** MATERIAL FOR THIS TASK follows **

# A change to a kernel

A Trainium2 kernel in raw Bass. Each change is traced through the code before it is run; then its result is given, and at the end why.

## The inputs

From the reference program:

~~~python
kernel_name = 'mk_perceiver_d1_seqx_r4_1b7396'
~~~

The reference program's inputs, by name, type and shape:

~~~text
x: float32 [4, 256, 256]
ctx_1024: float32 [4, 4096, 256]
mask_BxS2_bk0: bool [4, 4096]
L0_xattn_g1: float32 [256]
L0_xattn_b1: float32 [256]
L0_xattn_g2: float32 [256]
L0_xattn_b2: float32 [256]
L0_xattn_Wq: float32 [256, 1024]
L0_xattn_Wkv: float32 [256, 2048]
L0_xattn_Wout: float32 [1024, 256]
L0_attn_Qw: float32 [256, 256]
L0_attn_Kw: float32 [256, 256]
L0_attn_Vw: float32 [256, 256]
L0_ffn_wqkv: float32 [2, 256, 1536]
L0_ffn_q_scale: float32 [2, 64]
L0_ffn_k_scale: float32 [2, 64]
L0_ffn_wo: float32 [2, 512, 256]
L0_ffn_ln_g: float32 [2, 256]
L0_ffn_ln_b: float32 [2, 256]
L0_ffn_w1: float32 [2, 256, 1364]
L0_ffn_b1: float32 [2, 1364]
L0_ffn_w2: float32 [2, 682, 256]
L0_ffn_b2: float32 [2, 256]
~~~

** End of MATERIAL FOR THIS TASK **

What must be transcribed is the run of lines from the one containing "L0_attn_Qw: float32 [256, 256]" to the last line of the data above, inclusive, and only that.

L0_attn_Qw: float32 [256, 256]
L0_attn_Kw: float32 [256, 256]
L0_attn_Vw: float32 [256, 256]
L0_ffn_wqkv: float32 [2, 256, 1536]
L0_ffn_q_scale: float32 [2, 64]
L0_ffn_k_scale: float32 [2, 64]
L0_ffn_wo: float32 [2, 512, 256]
L0_ffn_ln_g: float32 [2, 256]
L0_ffn_ln_b: float32 [2, 256]
L0_ffn_w1: float32 [2, 256, 1364]
L0_ffn_b1: float32 [2, 1364]
L0_ffn_w2: float32 [2, 682, 256]
L0_ffn_b2: float32 [2, 256]
~~~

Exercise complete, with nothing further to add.